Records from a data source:
=====
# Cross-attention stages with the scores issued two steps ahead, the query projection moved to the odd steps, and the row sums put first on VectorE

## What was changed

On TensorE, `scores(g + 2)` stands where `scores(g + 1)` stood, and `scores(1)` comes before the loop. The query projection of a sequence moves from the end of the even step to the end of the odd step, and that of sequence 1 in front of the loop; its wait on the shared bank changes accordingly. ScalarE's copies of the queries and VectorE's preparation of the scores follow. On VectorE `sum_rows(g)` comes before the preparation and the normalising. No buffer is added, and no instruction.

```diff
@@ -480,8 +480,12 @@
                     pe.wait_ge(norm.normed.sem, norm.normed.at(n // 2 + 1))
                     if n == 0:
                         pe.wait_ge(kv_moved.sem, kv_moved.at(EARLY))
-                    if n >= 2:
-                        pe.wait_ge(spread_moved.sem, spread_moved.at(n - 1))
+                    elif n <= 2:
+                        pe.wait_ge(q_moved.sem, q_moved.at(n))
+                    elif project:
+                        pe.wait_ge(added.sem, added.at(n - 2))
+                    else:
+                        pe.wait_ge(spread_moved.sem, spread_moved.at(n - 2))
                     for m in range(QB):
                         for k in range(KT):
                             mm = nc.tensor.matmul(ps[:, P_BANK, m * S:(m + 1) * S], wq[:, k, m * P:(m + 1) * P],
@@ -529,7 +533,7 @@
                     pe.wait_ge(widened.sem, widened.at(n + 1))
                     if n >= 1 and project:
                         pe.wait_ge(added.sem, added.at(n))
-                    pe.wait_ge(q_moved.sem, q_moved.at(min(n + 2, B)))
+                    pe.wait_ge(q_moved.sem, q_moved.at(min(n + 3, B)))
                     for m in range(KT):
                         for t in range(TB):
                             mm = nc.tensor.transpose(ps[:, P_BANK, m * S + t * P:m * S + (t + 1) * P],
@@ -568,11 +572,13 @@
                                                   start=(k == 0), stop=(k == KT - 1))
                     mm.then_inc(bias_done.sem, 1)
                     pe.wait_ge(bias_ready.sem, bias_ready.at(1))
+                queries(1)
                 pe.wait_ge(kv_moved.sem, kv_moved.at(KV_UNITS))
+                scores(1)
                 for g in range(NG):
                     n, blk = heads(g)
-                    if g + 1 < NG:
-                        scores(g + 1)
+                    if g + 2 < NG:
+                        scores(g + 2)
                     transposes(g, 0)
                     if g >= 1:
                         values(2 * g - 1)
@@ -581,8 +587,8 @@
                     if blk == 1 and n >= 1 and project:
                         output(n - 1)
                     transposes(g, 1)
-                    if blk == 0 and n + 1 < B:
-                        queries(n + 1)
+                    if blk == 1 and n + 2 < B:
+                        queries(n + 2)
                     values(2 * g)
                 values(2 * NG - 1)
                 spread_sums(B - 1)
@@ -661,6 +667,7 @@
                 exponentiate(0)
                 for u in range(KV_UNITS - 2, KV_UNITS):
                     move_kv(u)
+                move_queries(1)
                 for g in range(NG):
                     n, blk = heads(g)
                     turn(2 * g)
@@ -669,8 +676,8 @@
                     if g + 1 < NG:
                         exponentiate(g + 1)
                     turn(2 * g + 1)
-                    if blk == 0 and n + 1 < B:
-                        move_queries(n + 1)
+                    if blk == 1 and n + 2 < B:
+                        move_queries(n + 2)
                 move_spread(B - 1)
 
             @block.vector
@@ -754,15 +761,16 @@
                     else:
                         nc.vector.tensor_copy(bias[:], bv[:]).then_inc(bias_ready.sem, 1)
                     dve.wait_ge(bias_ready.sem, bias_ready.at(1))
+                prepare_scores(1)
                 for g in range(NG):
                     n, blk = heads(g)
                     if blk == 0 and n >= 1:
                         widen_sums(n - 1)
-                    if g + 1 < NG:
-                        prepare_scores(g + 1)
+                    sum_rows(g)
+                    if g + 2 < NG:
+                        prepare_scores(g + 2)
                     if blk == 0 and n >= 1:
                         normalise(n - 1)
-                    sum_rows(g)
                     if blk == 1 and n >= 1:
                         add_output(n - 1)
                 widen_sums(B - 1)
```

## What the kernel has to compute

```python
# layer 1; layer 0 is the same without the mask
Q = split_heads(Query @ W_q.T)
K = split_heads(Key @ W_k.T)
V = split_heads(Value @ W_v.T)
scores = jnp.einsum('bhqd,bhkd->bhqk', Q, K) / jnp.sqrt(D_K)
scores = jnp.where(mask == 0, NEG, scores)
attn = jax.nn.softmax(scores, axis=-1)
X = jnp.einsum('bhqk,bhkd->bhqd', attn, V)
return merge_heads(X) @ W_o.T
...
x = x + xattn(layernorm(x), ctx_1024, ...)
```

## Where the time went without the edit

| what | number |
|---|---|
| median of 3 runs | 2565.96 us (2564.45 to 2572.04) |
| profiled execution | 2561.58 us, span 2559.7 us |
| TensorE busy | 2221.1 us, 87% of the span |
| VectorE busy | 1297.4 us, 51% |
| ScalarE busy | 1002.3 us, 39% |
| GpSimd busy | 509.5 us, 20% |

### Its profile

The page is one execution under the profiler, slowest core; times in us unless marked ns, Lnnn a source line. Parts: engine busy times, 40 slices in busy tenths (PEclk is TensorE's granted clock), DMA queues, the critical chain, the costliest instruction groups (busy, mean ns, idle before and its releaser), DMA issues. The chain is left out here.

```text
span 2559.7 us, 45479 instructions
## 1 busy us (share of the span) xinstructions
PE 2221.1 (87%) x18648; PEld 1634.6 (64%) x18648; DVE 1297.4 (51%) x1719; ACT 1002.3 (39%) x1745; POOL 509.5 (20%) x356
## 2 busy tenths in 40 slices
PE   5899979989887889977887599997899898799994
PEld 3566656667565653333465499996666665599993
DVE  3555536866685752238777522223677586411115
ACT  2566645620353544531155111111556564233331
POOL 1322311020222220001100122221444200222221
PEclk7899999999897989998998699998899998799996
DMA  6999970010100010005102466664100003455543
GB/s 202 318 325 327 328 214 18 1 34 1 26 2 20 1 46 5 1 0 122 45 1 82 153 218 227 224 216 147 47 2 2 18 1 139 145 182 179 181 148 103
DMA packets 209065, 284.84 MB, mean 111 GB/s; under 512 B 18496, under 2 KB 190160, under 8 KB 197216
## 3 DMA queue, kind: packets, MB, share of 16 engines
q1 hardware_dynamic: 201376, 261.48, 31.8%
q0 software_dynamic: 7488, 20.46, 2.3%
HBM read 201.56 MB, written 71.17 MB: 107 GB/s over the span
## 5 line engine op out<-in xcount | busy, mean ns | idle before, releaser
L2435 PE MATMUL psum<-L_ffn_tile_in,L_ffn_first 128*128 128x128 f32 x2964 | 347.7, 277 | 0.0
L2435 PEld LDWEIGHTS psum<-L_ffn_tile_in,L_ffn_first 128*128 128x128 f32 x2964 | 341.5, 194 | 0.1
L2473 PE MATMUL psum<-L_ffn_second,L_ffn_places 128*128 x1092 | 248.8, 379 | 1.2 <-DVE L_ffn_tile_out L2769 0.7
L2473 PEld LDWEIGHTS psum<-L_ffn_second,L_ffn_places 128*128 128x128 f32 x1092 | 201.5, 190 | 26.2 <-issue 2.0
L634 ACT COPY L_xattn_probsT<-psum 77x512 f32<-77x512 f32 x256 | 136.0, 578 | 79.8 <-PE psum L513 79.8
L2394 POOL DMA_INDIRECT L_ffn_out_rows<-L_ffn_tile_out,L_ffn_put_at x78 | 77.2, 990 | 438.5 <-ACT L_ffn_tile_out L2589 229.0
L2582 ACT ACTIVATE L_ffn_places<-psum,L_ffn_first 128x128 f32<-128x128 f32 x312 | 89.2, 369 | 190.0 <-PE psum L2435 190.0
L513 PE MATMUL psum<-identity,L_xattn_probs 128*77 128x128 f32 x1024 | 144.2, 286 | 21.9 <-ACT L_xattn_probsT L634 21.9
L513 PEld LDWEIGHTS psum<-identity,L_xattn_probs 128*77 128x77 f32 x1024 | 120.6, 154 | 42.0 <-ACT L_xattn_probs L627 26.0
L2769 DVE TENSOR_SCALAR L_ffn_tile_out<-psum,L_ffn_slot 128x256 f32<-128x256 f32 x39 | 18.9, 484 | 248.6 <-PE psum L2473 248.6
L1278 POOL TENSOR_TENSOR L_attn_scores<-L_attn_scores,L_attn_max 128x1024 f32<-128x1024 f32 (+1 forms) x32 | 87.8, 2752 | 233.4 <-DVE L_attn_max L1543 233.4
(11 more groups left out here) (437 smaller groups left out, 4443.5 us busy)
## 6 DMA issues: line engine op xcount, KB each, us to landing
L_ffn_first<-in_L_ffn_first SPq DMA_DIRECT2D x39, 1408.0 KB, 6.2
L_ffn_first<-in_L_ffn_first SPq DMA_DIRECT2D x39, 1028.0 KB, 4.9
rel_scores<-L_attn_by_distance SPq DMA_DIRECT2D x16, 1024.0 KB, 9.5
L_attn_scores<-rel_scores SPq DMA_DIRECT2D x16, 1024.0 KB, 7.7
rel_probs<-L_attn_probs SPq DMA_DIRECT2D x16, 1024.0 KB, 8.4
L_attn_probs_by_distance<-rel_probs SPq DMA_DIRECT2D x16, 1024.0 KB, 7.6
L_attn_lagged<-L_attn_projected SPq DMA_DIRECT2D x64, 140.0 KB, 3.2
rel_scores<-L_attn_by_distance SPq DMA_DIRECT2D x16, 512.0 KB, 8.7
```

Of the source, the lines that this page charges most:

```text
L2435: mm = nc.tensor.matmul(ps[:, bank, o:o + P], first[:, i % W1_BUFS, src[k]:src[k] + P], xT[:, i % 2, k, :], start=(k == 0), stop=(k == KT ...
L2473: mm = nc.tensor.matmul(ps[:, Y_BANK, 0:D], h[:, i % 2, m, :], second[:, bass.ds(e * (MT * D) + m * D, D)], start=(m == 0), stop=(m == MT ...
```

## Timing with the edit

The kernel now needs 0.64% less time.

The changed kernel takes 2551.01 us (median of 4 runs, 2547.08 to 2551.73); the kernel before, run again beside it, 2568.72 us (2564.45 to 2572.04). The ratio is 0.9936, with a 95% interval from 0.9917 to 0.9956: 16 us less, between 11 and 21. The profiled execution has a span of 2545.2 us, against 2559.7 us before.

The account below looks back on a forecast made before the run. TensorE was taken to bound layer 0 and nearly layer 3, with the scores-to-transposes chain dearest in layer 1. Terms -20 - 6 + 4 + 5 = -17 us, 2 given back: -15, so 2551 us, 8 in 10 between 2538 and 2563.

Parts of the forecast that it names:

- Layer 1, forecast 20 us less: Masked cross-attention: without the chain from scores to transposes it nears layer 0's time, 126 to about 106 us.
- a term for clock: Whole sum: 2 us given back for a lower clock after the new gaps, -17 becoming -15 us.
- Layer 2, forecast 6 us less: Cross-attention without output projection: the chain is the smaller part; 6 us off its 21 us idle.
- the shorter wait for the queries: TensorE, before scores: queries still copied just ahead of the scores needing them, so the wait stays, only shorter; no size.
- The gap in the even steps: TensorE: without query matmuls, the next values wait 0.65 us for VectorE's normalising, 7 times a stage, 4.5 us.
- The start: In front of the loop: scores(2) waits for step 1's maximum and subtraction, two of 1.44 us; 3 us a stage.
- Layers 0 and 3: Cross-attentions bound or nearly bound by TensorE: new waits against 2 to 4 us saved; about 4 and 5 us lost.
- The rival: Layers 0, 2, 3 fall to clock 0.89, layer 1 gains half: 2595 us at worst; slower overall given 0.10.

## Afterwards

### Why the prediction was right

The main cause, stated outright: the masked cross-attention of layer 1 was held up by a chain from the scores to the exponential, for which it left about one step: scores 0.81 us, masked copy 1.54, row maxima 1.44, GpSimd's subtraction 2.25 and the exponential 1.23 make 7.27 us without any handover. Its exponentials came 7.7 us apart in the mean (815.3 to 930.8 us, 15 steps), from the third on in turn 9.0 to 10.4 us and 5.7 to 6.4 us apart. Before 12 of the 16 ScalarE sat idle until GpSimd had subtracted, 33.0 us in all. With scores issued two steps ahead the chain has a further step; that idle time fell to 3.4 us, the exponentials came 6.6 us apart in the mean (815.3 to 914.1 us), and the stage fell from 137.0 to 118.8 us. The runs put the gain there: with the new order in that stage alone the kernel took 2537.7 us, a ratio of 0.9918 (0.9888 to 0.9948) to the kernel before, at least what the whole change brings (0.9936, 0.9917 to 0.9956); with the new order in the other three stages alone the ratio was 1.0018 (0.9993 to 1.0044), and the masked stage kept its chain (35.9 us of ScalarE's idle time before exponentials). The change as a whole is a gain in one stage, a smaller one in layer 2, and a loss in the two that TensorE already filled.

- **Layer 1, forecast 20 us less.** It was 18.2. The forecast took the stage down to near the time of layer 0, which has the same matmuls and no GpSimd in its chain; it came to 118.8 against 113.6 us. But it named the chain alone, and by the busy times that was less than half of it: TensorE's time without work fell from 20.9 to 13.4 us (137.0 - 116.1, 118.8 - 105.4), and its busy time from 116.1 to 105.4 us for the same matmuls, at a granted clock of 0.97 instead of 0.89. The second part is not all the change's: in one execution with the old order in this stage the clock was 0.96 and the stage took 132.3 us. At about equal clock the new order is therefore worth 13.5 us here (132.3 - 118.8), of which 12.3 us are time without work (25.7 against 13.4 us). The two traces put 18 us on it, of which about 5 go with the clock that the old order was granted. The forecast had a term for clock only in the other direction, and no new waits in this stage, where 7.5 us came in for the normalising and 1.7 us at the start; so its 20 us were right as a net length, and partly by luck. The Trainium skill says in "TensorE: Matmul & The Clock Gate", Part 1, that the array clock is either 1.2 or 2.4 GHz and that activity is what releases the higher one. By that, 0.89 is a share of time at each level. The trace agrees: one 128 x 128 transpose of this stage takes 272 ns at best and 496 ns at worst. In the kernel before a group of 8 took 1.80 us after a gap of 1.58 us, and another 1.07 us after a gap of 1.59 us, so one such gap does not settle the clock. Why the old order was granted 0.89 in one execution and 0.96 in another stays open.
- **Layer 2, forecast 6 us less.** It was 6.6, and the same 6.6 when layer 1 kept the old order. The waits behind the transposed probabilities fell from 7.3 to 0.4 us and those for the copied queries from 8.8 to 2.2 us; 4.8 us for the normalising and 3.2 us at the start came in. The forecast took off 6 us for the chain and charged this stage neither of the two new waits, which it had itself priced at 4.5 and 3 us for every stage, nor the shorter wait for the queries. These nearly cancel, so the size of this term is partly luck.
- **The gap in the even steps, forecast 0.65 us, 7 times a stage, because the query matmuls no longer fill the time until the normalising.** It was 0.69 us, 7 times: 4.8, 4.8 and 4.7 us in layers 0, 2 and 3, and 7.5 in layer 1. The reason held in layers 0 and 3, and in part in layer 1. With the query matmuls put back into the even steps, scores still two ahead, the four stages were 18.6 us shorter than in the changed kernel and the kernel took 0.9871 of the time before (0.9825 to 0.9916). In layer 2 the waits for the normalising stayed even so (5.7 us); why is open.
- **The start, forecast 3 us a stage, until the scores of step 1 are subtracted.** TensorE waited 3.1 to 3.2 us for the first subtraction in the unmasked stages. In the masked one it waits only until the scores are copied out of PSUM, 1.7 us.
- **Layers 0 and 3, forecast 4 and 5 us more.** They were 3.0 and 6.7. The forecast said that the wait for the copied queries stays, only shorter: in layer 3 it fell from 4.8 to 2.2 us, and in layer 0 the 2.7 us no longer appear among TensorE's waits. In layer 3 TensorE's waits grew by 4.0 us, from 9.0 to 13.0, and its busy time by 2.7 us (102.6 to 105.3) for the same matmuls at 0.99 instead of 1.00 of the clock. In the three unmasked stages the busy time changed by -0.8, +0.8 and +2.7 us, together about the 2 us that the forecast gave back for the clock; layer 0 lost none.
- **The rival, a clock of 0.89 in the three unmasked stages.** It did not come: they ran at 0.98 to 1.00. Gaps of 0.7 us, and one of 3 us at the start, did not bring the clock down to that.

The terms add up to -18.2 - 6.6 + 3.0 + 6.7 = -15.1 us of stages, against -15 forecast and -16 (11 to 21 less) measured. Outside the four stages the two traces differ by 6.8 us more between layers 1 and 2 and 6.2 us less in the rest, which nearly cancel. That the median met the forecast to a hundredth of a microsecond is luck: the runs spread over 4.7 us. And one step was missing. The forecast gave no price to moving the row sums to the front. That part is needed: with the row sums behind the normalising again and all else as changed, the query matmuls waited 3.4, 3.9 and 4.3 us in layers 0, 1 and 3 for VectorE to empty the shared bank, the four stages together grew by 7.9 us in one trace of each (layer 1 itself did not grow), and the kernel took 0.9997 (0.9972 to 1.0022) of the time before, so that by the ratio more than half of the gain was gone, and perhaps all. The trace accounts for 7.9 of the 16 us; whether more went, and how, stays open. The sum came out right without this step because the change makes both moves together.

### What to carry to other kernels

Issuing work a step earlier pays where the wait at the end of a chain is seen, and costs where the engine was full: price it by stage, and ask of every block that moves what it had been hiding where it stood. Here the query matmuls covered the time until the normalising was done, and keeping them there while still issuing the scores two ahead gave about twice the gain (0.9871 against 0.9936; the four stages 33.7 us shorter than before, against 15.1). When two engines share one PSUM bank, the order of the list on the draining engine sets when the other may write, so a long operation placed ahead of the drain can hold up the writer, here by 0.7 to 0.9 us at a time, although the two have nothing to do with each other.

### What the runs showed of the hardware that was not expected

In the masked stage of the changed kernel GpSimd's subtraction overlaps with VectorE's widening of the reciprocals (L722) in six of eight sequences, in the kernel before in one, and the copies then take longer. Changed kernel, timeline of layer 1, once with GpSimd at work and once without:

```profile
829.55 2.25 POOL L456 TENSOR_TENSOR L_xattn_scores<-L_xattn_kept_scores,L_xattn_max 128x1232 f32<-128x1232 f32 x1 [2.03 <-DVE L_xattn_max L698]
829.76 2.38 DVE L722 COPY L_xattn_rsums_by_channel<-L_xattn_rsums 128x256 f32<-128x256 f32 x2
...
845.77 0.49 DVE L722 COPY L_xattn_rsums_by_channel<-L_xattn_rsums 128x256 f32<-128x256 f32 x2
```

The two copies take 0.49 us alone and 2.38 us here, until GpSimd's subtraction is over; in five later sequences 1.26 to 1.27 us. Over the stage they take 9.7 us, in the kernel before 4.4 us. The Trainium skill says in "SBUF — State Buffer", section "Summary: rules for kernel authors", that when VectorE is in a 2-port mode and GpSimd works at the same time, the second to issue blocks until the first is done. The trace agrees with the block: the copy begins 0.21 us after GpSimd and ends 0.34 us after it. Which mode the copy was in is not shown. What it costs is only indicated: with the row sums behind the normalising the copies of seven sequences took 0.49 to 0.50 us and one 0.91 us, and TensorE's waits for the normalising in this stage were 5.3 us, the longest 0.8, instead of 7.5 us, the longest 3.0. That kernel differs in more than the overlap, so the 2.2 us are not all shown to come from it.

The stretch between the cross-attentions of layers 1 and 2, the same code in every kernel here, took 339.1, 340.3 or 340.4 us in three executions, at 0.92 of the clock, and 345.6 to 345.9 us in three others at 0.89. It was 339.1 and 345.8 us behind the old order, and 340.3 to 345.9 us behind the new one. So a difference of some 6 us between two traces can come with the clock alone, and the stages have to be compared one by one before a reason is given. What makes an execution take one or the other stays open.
=====
● Instructions to follow
Taking the entries above, write out exactly each line from the one holding "- The rival: Layers" to the one holding "### Why the prediction was right", both included, and stop there.

● Reply to the task
- The rival: Layers 0, 2, 3 fall to clock 0.89, layer 1 gains half: 2595 us at worst; slower overall given 0.10.

## Afterwards

### Why the prediction was right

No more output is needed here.